I've heard mumbling of somehow peeling the emulsion off of RC paper to make a more see-through paper negative for contact printing... Does anyone here do this? What's your method for soaking the paper and is there anything to speed up the process?
The only benefit of pealing a paper would be to reduce the exposure time slightly, and I question if it would be worthwhile.
Nonpeeled paper took 2-3hour exposure to 100% sunshine yesterday. And I was contacting emulsionside down against the coated paper so I'm not sure why it looks slightly blurry.
The method generally employed with paper negatives is to rub paraffin wax, or similar, into the back of the print to render the paper translucent, but as I wrote earlier I don't think that will work with r/c paper.It is an interesting side note that the early RC papers would delaminate in a long wash and a lot of work went into keeping it from being peeled apart. It seems ironic to me that you are now wanting to circumvent all of this to peel it apart.
BTW, AFAIK, waxing will not work on RC, but can on some FB papers.
PE
Would it work if I peeled it in half and waxed what remained of the paper? I was going to try a peeled in half RC paper today but I've been busy with chores and stuff.
I'm really not sure if that would work due to the structure of the support when compared to FB.

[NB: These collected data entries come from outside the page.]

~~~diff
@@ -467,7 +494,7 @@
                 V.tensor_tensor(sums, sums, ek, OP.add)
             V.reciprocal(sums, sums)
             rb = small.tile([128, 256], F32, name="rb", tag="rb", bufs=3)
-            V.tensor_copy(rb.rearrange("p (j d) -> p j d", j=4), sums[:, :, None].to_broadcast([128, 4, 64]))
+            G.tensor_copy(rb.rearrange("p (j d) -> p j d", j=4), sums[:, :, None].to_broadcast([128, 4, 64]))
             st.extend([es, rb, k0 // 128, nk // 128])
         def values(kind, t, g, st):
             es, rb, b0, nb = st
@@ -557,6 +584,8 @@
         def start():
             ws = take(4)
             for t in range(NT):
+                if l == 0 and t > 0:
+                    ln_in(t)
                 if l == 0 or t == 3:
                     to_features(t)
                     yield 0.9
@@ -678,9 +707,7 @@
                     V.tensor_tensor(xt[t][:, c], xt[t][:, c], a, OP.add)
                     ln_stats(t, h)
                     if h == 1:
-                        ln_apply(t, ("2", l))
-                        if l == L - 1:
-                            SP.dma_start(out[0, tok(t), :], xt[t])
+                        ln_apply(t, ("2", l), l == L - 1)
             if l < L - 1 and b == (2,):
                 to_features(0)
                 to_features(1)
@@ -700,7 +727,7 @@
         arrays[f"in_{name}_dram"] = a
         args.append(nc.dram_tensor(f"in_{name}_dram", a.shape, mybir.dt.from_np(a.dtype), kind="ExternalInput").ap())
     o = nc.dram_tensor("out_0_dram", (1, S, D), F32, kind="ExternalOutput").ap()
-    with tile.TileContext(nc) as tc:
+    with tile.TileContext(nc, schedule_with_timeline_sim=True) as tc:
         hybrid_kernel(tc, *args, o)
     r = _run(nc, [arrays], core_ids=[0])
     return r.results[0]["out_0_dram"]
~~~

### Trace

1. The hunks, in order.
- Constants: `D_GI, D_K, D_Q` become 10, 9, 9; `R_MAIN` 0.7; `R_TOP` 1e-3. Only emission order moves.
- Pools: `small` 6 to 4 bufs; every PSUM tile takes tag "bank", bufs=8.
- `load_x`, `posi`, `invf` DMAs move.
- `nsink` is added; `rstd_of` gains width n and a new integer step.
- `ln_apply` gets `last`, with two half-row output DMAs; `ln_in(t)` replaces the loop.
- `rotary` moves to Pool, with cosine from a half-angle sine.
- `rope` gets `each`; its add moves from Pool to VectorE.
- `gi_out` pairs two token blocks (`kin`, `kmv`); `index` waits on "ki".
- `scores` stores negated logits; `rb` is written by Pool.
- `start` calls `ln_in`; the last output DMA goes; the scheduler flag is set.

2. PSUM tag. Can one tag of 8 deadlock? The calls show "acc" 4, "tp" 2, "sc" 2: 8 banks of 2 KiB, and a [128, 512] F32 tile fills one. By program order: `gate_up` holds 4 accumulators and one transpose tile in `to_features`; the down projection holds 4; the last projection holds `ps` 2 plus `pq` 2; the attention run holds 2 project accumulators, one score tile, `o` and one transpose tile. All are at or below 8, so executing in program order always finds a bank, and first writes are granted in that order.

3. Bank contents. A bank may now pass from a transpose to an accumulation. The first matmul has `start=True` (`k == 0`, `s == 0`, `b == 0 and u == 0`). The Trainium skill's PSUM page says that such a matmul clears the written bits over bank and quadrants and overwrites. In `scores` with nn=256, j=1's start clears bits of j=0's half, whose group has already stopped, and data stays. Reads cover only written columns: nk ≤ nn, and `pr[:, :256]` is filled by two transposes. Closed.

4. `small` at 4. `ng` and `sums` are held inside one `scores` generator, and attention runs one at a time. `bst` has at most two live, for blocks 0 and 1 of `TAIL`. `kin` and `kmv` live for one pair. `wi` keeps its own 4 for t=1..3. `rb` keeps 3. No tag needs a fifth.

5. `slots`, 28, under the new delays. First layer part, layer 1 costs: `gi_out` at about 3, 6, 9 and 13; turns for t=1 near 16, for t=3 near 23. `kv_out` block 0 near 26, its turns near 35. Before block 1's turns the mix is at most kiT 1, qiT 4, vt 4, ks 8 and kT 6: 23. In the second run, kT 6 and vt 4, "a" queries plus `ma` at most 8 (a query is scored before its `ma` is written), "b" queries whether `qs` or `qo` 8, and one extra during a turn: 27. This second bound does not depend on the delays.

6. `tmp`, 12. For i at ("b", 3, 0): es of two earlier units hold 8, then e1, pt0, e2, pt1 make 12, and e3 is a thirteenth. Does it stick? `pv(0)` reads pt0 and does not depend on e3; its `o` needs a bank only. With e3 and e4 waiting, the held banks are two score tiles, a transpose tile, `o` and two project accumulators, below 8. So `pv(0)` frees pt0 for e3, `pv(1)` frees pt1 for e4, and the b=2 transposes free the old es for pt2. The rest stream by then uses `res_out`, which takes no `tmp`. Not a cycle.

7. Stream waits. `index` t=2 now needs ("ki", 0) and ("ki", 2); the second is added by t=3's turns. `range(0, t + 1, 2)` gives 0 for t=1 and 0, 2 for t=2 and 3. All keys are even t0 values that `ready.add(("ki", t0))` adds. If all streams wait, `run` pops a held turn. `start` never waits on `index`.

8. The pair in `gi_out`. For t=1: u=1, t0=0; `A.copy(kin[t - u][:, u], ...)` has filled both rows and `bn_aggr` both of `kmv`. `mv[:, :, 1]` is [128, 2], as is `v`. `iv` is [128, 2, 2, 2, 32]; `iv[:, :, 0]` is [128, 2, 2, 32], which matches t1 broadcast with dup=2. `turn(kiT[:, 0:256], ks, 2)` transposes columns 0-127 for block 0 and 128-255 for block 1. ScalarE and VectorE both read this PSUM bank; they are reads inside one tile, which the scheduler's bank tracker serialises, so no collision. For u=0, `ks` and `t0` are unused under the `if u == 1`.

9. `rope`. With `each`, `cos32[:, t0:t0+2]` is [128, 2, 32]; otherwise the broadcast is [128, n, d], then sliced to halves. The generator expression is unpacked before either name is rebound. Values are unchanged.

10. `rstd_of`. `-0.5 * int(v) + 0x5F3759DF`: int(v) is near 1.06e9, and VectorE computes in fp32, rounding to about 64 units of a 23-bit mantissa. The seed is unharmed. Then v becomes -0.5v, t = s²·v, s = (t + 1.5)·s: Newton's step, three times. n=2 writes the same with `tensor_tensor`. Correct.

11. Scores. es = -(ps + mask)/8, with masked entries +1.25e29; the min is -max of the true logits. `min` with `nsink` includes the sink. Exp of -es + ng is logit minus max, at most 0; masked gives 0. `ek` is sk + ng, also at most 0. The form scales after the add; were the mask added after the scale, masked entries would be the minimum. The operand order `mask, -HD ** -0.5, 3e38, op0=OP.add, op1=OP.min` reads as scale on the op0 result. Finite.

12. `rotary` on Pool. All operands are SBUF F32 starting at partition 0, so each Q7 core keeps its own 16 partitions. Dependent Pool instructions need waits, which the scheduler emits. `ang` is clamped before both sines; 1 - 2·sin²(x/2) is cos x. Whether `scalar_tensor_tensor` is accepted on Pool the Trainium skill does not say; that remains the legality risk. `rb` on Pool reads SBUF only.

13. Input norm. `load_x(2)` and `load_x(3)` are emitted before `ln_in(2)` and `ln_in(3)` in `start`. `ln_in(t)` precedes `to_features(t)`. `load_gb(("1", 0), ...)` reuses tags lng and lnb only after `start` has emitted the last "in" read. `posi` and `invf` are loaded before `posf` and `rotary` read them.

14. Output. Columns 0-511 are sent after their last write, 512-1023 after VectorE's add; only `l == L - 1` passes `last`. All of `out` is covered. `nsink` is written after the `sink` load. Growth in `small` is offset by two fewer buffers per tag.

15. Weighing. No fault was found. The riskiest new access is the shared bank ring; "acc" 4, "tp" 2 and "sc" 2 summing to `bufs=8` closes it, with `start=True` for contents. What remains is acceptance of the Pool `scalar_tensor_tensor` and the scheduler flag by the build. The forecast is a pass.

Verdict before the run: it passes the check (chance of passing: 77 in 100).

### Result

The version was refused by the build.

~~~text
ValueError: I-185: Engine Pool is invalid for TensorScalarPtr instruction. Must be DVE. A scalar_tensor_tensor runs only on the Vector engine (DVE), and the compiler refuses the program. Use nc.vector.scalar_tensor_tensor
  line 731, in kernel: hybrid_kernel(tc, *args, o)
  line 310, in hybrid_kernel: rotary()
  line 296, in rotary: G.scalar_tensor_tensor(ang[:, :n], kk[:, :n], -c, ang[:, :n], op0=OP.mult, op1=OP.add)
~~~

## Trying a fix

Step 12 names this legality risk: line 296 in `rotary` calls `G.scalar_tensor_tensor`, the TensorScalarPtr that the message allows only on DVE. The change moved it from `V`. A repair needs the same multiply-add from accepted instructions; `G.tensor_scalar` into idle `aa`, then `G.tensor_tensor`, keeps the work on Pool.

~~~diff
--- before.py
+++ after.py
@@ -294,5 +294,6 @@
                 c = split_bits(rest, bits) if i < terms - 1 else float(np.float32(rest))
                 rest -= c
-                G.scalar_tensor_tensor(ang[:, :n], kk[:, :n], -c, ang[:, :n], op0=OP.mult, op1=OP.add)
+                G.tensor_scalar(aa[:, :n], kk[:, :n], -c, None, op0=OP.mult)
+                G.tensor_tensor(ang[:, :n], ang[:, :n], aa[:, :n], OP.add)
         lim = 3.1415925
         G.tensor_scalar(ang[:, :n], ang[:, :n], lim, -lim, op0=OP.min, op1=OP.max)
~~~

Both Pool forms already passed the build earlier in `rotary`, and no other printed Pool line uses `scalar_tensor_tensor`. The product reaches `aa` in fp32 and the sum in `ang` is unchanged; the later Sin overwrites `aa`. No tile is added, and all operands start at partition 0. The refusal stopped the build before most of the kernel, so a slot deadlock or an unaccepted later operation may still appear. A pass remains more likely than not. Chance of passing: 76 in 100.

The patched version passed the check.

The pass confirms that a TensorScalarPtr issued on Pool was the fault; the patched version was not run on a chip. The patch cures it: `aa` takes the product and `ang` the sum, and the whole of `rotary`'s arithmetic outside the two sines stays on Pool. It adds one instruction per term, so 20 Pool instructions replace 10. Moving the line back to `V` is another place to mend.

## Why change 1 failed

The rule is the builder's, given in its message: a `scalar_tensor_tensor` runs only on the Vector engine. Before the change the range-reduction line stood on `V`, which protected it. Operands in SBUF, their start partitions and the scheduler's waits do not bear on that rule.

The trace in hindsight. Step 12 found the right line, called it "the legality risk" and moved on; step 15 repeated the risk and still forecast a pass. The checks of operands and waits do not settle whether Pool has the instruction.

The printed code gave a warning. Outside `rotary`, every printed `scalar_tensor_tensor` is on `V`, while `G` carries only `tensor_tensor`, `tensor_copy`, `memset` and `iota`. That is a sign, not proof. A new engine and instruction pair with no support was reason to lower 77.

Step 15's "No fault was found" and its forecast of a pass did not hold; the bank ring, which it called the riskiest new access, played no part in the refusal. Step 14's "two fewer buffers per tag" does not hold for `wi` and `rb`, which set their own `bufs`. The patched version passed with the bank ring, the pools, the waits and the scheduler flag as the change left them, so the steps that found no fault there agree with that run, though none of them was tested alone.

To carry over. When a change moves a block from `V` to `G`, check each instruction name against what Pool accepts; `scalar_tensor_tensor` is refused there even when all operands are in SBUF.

Sorry I can't help. I am fairly sure that waxing the unpeeled paper will not work from what I remember.
PE
I tried with cyanotype paper today and the results weren't so sharp. It's probably because cyanotype works based on shadows more than on anything as fast as silver gelatin paper which reacts to any light not just mostly-UV light. I use a proper contact printing frame so I'm definitely getting good contact between paper and paper.